EXERCISE DESCRIPTION: In the data that follows, find the line with "- The ring of"; transcribe it, every later line up to the one with "### Why was the prediction right?", and that line as well, exactly and with no others.
↓↓↓
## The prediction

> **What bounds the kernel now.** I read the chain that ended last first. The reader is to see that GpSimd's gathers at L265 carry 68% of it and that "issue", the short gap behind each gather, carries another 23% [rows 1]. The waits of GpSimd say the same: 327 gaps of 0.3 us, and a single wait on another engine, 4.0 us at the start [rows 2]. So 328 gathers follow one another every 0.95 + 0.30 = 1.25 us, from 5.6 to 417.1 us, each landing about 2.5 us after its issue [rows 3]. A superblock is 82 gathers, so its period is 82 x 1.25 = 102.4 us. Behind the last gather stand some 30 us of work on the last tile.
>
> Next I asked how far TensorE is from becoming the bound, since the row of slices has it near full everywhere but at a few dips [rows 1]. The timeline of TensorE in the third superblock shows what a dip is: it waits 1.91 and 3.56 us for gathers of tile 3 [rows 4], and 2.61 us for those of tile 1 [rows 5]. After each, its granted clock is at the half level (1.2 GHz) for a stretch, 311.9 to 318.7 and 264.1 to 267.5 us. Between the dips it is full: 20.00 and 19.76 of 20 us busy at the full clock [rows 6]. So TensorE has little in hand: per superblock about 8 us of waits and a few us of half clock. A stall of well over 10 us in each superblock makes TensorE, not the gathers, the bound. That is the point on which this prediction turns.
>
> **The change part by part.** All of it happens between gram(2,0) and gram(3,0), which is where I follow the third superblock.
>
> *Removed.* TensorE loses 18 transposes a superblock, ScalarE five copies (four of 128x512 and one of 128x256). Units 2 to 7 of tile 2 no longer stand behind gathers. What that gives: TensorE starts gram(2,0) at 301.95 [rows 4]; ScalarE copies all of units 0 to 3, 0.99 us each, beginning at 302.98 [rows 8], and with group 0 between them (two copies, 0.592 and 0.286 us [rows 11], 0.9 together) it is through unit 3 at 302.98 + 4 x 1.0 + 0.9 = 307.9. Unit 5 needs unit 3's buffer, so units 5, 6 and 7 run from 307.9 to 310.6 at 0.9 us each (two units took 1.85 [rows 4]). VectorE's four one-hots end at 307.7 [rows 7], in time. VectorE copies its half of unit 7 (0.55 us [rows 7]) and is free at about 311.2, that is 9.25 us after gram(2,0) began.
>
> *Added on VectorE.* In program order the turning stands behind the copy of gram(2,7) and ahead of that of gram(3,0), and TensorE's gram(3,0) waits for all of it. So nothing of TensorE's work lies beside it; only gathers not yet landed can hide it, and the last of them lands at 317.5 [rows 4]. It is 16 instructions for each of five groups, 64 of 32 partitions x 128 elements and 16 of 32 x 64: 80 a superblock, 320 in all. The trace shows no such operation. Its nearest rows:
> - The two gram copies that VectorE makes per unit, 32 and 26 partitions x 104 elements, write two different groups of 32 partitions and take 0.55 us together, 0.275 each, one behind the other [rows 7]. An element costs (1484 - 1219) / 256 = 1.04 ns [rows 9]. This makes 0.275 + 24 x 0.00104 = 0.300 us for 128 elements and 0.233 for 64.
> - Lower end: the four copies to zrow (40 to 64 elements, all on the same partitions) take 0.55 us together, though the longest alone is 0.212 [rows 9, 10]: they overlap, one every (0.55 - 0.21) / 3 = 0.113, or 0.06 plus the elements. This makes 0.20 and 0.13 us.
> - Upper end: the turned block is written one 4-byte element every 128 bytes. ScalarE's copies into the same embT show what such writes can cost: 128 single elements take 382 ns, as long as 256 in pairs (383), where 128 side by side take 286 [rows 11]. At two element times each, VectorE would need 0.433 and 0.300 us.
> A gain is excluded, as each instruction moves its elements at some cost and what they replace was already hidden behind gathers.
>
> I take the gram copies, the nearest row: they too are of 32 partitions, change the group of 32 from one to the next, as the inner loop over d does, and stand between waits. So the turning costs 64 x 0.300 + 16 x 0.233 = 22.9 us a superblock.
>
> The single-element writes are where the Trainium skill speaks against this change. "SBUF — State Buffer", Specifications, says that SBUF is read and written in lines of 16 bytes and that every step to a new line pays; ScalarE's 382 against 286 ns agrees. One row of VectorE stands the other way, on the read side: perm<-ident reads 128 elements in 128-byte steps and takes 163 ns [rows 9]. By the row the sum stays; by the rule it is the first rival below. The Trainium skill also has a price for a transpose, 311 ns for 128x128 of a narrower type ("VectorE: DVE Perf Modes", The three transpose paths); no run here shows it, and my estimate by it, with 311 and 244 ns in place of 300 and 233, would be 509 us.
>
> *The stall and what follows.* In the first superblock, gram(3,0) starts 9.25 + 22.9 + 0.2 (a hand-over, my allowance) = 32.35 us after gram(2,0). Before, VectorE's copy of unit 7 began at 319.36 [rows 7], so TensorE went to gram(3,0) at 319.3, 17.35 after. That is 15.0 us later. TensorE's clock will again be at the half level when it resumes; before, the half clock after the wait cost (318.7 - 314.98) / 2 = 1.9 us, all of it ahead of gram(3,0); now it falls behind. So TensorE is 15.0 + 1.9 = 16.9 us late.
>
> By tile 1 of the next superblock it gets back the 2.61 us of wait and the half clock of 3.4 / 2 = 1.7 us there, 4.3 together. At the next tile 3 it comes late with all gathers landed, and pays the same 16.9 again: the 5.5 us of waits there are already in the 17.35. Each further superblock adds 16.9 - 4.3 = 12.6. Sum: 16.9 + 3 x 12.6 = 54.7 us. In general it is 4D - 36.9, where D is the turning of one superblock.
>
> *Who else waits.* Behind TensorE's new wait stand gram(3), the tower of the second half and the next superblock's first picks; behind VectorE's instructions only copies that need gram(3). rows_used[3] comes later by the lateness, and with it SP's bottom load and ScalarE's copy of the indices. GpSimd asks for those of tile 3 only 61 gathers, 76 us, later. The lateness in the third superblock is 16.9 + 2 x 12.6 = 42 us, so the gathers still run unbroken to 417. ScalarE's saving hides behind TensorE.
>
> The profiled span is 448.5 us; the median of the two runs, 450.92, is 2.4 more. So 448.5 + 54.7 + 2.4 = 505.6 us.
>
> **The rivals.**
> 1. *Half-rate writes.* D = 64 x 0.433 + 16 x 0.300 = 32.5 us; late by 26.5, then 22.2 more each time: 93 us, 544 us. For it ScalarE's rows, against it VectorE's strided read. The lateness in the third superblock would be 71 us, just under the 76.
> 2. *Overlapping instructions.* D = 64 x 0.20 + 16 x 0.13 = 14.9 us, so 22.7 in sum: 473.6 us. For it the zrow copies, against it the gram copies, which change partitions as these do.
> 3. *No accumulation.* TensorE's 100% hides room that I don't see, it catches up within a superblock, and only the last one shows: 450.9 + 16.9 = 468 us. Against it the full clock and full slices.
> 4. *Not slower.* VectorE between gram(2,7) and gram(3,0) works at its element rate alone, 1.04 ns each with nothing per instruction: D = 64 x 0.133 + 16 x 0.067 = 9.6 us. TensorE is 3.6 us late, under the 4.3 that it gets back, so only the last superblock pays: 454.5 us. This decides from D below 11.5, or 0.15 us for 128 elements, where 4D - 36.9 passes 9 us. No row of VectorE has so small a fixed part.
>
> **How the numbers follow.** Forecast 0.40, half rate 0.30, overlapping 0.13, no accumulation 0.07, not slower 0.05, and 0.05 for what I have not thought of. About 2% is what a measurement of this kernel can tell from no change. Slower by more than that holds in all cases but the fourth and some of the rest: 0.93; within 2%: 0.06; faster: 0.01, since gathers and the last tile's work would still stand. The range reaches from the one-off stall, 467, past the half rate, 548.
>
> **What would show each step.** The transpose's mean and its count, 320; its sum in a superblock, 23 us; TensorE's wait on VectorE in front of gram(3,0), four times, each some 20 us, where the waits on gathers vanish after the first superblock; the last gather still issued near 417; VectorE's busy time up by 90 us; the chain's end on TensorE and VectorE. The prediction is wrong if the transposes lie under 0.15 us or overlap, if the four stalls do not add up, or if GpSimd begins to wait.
↑↑↑
↓↓↓
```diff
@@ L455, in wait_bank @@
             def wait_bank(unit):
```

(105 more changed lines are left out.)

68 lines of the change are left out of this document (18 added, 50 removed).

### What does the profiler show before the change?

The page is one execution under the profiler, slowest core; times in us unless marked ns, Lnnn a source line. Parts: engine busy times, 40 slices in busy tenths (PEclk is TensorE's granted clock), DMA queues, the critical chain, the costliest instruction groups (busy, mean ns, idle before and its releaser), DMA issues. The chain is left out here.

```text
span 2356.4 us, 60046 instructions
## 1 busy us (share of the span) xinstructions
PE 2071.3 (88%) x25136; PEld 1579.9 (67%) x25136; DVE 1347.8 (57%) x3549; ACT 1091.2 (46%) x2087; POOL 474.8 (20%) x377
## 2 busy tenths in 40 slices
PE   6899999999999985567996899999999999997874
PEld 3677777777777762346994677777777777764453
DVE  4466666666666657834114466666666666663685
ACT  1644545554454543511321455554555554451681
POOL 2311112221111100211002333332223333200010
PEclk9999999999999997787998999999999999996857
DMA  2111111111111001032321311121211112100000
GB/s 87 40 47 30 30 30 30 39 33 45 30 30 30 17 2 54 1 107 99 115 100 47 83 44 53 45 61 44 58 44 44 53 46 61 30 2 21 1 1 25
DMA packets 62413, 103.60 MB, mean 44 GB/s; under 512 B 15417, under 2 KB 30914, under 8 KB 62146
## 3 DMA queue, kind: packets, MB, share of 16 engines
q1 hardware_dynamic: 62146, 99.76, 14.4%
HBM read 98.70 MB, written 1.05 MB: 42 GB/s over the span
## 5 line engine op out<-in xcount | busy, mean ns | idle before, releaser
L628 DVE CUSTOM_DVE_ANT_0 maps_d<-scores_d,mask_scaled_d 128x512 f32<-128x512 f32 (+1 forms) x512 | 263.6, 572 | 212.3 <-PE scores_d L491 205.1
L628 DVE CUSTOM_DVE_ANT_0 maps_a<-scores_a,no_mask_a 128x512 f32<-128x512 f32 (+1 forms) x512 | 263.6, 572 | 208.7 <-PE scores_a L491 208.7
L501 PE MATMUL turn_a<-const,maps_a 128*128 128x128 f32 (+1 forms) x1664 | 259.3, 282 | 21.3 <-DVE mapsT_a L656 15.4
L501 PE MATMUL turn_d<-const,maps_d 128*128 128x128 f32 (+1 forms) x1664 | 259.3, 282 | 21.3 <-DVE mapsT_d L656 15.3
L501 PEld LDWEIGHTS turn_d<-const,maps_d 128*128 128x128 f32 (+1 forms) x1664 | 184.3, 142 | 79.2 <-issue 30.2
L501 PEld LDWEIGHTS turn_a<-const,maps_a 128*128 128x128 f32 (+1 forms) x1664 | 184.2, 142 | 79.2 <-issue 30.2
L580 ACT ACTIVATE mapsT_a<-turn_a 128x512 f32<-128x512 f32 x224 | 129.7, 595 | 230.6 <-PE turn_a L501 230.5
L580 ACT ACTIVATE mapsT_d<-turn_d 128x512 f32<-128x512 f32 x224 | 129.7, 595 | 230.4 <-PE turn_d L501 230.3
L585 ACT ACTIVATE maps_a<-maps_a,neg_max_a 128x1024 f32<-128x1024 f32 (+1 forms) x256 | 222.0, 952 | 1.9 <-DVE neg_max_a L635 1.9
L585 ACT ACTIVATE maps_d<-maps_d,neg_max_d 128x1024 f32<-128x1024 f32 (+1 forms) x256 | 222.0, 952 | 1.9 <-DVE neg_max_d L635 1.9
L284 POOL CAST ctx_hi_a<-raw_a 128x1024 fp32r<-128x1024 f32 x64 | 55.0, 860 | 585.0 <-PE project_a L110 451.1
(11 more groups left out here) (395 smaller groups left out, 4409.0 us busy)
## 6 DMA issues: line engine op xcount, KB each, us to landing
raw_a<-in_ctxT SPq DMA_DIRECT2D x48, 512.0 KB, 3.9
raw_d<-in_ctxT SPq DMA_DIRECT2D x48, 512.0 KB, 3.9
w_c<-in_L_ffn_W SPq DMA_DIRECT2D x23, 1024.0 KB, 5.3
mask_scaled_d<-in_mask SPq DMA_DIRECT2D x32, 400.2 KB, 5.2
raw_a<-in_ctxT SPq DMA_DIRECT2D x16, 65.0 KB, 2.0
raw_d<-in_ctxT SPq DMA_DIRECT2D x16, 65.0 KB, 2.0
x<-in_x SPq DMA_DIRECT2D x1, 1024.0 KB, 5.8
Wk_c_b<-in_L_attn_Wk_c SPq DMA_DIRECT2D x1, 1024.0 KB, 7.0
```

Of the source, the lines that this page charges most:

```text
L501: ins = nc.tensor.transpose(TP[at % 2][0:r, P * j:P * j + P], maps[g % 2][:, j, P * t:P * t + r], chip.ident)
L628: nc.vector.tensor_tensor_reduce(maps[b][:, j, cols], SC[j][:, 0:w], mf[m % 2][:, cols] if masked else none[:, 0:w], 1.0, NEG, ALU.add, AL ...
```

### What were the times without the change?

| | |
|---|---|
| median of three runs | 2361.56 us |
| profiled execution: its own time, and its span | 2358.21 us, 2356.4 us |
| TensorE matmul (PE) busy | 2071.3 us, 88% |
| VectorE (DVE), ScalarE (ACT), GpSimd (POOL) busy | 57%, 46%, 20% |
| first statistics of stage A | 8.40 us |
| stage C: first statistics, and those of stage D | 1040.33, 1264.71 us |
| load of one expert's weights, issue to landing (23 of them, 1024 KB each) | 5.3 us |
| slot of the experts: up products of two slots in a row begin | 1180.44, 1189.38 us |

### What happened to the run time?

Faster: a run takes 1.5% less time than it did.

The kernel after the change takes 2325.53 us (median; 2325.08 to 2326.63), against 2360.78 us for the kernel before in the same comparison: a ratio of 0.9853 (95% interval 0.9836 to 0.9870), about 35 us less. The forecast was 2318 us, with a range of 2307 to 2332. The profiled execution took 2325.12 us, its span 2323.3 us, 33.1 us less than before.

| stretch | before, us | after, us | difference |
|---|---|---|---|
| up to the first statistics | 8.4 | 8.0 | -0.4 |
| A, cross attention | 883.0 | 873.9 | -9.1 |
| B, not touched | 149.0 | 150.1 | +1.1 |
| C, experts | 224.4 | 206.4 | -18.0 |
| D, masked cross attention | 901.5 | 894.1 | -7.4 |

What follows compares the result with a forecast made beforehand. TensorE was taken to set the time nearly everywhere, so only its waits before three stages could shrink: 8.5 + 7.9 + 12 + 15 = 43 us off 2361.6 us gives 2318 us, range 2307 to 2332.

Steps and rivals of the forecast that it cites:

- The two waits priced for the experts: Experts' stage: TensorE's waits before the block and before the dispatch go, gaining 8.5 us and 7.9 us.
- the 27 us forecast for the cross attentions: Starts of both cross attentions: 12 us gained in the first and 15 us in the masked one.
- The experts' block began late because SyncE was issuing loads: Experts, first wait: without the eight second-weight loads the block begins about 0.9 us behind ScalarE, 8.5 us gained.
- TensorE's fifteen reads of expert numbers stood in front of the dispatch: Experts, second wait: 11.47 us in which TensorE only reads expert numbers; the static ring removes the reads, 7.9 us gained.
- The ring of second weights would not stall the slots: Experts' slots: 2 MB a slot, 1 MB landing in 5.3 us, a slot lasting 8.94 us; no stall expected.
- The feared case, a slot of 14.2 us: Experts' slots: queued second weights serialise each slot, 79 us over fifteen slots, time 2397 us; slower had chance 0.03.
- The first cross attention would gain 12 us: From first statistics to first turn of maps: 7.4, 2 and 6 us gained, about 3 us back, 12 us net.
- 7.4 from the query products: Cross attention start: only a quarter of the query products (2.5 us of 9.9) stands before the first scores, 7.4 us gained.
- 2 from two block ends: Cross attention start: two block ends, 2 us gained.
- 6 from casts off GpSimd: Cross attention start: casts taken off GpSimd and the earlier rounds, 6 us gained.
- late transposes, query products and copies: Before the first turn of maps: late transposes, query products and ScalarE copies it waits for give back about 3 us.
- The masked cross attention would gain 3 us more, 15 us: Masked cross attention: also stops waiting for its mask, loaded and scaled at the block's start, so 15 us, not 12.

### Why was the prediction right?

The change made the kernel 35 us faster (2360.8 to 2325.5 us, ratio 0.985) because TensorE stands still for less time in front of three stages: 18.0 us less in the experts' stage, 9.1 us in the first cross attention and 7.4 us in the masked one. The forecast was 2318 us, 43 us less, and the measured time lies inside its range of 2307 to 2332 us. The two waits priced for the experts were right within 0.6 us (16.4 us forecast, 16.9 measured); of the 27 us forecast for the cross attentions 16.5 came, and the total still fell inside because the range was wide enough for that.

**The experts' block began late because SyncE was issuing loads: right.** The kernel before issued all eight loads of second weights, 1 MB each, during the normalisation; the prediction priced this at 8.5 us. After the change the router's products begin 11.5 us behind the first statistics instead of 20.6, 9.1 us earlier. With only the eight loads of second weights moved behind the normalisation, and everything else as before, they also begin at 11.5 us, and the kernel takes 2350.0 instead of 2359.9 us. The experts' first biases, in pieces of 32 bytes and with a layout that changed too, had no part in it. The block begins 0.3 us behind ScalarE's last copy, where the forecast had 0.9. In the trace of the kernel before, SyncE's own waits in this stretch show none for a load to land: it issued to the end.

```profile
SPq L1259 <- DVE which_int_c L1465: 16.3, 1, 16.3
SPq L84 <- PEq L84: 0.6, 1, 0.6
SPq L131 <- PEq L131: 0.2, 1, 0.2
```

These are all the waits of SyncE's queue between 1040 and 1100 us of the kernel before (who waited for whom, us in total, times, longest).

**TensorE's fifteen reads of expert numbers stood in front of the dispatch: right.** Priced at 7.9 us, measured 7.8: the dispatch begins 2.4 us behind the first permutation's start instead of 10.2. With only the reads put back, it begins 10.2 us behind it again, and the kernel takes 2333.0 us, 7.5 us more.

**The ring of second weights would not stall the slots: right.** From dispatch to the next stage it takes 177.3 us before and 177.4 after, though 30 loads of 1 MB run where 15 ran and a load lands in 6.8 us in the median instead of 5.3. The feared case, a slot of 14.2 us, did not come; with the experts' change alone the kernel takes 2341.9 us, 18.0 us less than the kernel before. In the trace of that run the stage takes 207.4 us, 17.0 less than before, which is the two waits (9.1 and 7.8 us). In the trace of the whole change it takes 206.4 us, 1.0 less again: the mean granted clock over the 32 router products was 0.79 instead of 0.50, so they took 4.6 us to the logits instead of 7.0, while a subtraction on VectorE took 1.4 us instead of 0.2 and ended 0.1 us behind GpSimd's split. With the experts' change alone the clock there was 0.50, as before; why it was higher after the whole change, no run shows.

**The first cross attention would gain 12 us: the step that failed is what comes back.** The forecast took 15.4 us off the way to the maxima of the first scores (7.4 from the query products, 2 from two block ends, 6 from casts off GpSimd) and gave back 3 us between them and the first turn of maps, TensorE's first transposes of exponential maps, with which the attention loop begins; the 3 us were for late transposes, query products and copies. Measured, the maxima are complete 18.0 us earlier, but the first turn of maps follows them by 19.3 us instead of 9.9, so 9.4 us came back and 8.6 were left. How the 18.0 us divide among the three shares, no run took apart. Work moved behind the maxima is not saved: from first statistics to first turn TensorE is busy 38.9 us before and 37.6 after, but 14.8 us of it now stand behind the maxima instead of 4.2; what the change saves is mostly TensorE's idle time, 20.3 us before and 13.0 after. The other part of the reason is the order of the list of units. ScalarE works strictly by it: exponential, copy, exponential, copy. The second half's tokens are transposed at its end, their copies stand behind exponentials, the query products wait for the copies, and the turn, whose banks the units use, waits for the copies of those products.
↑↑↑
TASK SOLUTION:
- The ring of second weights would not stall the slots: Experts' slots: 2 MB a slot, 1 MB landing in 5.3 us, a slot lasting 8.94 us; no stall expected.
- The feared case, a slot of 14.2 us: Experts' slots: queued second weights serialise each slot, 79 us over fifteen slots, time 2397 us; slower had chance 0.03.
- The first cross attention would gain 12 us: From first statistics to first turn of maps: 7.4, 2 and 6 us gained, about 3 us back, 12 us net.
- 7.4 from the query products: Cross attention start: only a quarter of the query products (2.5 us of 9.9) stands before the first scores, 7.4 us gained.
- 2 from two block ends: Cross attention start: two block ends, 2 us gained.
- 6 from casts off GpSimd: Cross attention start: casts taken off GpSimd and the earlier rounds, 6 us gained.
- late transposes, query products and copies: Before the first turn of maps: late transposes, query products and ScalarE copies it waits for give back about 3 us.
- The masked cross attention would gain 3 us more, 15 us: Masked cross attention: also stops waiting for its mask, loaded and scaled at the block's start, so 15 us, not 12.

### Why was the prediction right?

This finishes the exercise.